Reflection by Owen Lewis
Since 2017, I have taught an elective course to second semester medical students on poetry reading and craft. It is a six-week elective, three hours per week, one of about a dozen arts electives offered to the students including photography, comic strip writing/drawing, studio drawing, playwriting, and others. The choice of one elective is required and is part of the Narrative Medicine program in the Columbia University Vagelos College of Physicians and Surgeons. The effectiveness of the art intensive electives depends on the overall Narrative medicine curriculum. The arts seminars are taught by practicing artists. I am a poet, and throughout my life have been drawn to the magic of words and their power to connect us one to another through a sharing of deeper experience (Lewis, 2023).
The chief aim of the Narrative Medicine program at Columbia/Vagelos is to develop reflection as a core professional skill. Reflection/reflective practice requires both the ability to observe acutely and understand one’s own barriers to, or distortions of, perception (Charon et al, 1995, 2016; Devlin et al, 2015; Cunningham et al, 2018). More broadly, the curriculum addresses the disconnection of patient and doctor in many contemporary practice settings. The power and meaning of poetry in a medical curriculum were explored in a podcast with British Medical Journal/Medical Humanities editor Brandy Schillace (Lewis et al, 2019).
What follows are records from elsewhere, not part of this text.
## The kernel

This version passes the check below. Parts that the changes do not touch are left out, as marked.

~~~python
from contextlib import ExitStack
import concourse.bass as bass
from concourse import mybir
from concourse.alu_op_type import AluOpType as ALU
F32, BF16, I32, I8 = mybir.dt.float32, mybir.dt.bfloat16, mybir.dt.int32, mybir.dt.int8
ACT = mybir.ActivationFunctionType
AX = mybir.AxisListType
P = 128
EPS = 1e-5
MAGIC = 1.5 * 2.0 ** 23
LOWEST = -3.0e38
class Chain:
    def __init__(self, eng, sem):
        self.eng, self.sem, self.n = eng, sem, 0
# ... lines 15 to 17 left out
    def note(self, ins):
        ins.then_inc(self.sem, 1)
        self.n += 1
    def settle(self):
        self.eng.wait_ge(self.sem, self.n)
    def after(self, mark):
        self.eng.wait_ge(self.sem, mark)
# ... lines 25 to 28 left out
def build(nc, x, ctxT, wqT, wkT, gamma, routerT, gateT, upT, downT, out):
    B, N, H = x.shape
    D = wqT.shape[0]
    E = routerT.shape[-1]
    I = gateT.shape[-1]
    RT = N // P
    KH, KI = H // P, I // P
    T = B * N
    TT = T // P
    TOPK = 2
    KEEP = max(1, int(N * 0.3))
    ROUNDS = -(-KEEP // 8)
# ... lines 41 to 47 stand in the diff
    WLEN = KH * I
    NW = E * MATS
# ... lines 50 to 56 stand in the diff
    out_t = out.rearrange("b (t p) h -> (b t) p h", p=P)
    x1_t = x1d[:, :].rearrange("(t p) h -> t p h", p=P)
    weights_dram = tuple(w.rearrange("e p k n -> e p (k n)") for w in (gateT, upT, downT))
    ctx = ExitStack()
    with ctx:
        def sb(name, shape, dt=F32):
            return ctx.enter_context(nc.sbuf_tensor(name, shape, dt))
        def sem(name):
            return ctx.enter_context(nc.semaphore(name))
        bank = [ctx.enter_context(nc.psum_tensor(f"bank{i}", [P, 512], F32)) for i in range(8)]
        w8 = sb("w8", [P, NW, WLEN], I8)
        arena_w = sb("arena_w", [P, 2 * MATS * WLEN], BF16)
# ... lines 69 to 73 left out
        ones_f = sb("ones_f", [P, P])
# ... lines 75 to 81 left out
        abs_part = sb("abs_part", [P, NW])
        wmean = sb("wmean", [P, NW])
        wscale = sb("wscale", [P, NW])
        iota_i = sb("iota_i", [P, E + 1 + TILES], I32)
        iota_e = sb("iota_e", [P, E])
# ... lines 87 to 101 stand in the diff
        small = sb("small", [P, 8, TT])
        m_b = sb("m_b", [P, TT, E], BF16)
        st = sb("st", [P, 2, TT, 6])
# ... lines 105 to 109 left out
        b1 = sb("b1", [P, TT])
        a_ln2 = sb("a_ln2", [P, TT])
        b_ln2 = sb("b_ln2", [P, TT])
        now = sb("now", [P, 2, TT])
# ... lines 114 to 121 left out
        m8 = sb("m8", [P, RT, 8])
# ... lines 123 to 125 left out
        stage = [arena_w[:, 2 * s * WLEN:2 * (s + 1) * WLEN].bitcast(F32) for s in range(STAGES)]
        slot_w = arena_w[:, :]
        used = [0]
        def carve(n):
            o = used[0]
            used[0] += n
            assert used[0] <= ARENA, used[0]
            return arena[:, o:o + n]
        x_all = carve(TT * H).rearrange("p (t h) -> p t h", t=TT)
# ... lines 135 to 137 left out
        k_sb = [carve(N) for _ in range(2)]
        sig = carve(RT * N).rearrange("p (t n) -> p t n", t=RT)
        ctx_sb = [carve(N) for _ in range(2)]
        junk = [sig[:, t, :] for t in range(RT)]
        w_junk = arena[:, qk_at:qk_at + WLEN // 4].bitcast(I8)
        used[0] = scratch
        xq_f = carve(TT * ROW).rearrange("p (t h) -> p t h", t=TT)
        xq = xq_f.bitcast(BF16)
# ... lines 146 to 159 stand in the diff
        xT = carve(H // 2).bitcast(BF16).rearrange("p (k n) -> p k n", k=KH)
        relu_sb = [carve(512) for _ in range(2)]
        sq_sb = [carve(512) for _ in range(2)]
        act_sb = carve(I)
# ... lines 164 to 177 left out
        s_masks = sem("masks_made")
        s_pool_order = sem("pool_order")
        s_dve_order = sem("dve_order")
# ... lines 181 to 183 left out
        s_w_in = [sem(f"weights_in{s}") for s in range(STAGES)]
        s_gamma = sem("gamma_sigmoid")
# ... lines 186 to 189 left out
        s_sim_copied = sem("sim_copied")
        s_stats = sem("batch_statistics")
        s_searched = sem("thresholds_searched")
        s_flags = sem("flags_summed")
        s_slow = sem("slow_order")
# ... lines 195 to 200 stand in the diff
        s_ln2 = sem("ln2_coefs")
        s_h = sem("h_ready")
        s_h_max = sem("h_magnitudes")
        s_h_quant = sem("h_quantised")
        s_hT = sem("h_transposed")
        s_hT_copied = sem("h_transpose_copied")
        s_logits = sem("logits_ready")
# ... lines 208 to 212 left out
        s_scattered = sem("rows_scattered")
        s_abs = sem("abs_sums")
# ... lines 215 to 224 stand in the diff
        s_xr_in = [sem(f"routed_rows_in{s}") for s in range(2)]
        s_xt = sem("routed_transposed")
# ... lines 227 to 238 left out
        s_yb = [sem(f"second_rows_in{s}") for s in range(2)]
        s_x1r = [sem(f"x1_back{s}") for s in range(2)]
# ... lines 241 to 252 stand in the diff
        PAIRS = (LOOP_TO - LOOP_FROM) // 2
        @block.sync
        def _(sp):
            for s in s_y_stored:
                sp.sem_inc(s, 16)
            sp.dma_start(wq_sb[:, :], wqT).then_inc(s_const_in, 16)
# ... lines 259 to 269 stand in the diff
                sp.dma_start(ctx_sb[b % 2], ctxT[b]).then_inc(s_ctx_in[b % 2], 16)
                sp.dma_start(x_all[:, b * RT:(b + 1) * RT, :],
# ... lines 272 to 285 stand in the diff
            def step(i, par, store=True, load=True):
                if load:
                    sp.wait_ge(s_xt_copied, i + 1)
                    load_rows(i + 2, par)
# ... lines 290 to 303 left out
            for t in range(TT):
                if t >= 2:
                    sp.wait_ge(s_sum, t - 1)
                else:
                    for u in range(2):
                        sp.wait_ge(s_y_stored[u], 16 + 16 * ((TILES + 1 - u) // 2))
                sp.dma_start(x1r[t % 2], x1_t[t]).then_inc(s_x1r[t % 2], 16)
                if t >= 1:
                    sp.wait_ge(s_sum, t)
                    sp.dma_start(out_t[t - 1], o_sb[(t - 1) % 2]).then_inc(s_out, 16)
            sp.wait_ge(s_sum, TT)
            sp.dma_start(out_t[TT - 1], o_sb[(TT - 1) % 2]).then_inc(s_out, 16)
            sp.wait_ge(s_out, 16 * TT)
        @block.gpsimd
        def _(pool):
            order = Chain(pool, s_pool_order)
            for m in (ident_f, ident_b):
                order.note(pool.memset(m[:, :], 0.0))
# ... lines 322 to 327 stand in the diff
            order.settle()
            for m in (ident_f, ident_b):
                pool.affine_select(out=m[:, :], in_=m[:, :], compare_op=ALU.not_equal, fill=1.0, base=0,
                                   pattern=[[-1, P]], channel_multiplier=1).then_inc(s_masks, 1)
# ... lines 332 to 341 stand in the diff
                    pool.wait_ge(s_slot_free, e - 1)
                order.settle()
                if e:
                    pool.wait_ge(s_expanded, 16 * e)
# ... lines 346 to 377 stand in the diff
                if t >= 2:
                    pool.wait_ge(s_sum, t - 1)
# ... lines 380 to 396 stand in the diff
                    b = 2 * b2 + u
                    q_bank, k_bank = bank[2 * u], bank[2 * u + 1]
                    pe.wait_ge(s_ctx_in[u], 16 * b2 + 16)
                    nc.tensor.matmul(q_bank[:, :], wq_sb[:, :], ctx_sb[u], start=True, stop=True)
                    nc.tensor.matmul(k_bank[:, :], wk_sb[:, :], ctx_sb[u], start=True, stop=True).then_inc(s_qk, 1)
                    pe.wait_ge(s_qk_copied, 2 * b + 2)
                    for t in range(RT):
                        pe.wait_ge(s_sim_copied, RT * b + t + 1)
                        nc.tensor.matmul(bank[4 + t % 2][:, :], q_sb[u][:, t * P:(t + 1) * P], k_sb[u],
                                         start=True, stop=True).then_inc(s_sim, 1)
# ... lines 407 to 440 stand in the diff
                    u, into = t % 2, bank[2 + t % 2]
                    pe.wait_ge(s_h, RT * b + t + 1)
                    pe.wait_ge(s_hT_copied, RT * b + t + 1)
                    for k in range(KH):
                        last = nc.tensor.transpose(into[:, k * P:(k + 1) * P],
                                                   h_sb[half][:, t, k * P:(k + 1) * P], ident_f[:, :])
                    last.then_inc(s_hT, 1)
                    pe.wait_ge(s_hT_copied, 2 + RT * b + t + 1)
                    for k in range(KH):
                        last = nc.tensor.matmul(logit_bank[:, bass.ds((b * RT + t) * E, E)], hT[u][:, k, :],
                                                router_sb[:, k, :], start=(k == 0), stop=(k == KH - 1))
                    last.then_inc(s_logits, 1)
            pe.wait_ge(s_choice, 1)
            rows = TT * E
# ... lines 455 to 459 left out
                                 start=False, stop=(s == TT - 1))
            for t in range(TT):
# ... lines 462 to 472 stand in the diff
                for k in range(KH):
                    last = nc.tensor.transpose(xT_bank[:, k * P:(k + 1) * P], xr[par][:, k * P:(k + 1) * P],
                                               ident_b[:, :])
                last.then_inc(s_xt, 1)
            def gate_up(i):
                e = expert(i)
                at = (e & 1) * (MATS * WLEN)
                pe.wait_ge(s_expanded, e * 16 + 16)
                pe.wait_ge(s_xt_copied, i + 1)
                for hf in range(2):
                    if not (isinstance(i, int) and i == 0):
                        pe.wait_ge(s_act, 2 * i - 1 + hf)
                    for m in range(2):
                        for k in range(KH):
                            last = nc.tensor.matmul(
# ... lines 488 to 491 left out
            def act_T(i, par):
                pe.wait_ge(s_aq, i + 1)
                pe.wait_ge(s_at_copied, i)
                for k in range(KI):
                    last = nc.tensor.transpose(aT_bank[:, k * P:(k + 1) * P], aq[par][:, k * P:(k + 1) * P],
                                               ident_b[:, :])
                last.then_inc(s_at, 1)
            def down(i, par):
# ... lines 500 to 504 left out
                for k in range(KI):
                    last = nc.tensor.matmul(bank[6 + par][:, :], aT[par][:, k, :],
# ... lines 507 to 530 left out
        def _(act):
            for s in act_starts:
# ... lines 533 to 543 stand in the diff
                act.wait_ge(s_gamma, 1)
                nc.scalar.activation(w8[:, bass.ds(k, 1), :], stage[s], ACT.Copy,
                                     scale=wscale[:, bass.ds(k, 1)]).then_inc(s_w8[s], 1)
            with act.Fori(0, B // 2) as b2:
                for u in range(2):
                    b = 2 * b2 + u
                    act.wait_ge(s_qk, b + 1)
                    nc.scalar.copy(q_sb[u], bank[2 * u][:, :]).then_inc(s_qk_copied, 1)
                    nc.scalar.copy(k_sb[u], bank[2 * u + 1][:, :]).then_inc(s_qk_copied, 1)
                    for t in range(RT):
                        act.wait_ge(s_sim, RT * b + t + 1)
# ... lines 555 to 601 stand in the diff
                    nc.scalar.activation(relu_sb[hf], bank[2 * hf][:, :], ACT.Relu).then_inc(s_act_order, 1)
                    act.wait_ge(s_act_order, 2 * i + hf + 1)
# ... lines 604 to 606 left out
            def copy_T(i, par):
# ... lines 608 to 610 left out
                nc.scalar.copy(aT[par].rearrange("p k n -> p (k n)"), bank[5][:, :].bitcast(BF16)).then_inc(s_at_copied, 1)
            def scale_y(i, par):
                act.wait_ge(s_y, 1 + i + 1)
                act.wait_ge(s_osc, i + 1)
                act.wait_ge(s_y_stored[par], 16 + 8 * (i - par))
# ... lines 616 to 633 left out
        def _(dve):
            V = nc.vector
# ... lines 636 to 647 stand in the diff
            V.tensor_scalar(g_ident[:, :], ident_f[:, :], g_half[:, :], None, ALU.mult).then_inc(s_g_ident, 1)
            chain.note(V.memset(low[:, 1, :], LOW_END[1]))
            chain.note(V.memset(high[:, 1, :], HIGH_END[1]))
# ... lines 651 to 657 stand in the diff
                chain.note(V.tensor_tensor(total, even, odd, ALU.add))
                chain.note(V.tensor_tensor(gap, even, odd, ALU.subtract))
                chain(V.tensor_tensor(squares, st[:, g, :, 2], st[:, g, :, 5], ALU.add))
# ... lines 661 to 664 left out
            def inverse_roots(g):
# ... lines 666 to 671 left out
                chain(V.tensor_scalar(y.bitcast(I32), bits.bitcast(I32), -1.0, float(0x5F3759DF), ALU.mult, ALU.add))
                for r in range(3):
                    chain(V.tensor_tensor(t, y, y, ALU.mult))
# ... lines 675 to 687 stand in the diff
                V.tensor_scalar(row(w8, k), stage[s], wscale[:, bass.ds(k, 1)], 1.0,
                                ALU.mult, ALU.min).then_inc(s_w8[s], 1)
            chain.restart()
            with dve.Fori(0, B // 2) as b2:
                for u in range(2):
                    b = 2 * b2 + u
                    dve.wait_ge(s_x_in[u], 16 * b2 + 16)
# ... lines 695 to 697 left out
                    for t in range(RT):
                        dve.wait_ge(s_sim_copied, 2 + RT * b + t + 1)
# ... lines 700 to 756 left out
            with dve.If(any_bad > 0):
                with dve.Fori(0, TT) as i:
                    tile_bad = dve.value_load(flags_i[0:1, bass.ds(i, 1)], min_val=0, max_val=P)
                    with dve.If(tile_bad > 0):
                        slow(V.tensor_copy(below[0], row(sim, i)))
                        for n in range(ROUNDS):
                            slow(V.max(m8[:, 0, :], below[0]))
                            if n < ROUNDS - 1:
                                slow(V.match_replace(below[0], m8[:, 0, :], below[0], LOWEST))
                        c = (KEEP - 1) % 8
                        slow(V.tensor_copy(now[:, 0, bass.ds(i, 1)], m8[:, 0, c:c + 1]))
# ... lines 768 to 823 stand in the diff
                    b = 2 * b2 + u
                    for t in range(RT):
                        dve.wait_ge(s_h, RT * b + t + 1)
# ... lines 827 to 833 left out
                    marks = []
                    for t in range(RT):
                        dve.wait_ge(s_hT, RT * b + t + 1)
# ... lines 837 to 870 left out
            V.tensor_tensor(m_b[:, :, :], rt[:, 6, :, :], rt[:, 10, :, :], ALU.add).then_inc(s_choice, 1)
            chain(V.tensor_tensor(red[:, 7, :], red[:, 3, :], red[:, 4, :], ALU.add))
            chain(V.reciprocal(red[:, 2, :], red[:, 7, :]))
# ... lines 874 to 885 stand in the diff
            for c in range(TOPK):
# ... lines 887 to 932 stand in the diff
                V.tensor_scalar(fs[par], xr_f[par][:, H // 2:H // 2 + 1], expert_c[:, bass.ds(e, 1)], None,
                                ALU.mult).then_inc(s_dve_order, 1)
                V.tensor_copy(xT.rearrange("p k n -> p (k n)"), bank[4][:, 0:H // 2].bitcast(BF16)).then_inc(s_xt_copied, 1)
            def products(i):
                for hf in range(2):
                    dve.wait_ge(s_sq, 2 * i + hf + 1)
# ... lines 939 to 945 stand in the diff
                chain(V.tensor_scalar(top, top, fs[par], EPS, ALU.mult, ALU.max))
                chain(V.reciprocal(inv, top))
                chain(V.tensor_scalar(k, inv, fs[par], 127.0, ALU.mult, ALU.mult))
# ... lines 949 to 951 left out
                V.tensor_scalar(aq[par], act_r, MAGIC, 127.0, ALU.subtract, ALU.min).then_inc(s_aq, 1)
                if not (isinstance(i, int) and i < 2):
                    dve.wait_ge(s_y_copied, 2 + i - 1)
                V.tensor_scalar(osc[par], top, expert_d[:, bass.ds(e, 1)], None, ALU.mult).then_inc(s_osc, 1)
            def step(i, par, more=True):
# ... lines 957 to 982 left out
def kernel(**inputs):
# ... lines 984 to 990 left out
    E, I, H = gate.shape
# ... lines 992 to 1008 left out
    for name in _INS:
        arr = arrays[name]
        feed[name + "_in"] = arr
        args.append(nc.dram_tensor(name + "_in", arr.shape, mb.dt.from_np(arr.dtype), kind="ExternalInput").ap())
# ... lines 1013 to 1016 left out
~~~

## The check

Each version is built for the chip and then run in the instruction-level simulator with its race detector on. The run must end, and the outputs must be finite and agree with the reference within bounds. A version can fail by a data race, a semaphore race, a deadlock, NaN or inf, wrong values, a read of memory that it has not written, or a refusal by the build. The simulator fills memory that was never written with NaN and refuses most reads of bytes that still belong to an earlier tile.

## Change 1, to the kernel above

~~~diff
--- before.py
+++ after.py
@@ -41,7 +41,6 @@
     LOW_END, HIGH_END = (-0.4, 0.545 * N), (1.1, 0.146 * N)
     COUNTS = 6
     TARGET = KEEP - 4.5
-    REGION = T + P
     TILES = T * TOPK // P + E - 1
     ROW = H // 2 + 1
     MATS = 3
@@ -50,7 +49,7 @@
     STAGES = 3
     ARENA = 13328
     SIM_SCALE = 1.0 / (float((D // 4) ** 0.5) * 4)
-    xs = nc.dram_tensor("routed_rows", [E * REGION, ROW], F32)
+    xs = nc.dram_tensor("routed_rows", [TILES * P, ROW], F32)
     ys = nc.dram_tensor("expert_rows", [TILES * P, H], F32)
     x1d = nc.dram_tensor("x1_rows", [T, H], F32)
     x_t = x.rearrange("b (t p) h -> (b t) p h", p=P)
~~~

This brief communication will highlight several obvious and non-obvious benefits to medical students, their training, and their future professional life of this arts curriculum, and specifically poetry. Qualitative data of these observed benefits are drawn from written student reflections on the course itself. The overall aims of the arts curriculum are to promote observational capacities including a subjective awareness, the use of intuitive faculties, and developing a multi-perspectivist approach to understanding. The collaboration engendered in this course creates a different way of relating among the students based on trust, understanding, and teamwork, not only between themselves and the teacher/artist, but, more importantly, between themselves.
Observational Skills
The practice of medicine begins with observation of signs of illness and health. The context of observation and the subjective biases that shape observation no less important to accurate observation. For students first faced with observing a patient, neither context of the patient’s illness nor subjectivity can be fully appreciated at first. Students are preoccupied with finding the right professional stance, asking the right questions, and getting the right answer. Students at first often do not have the capacity to understand the fuller context of an illness in a patient’s life let alone their own emotional response to that clinical situation. Yet we want them to have an emotional reaction to clinical work and to know their emotions. Without this awareness of self, true connection is not possible. When a poem is read or a work of art observed, students are freer to respond to that work because they have no clinical responsibility to it and allows students to observe themselves.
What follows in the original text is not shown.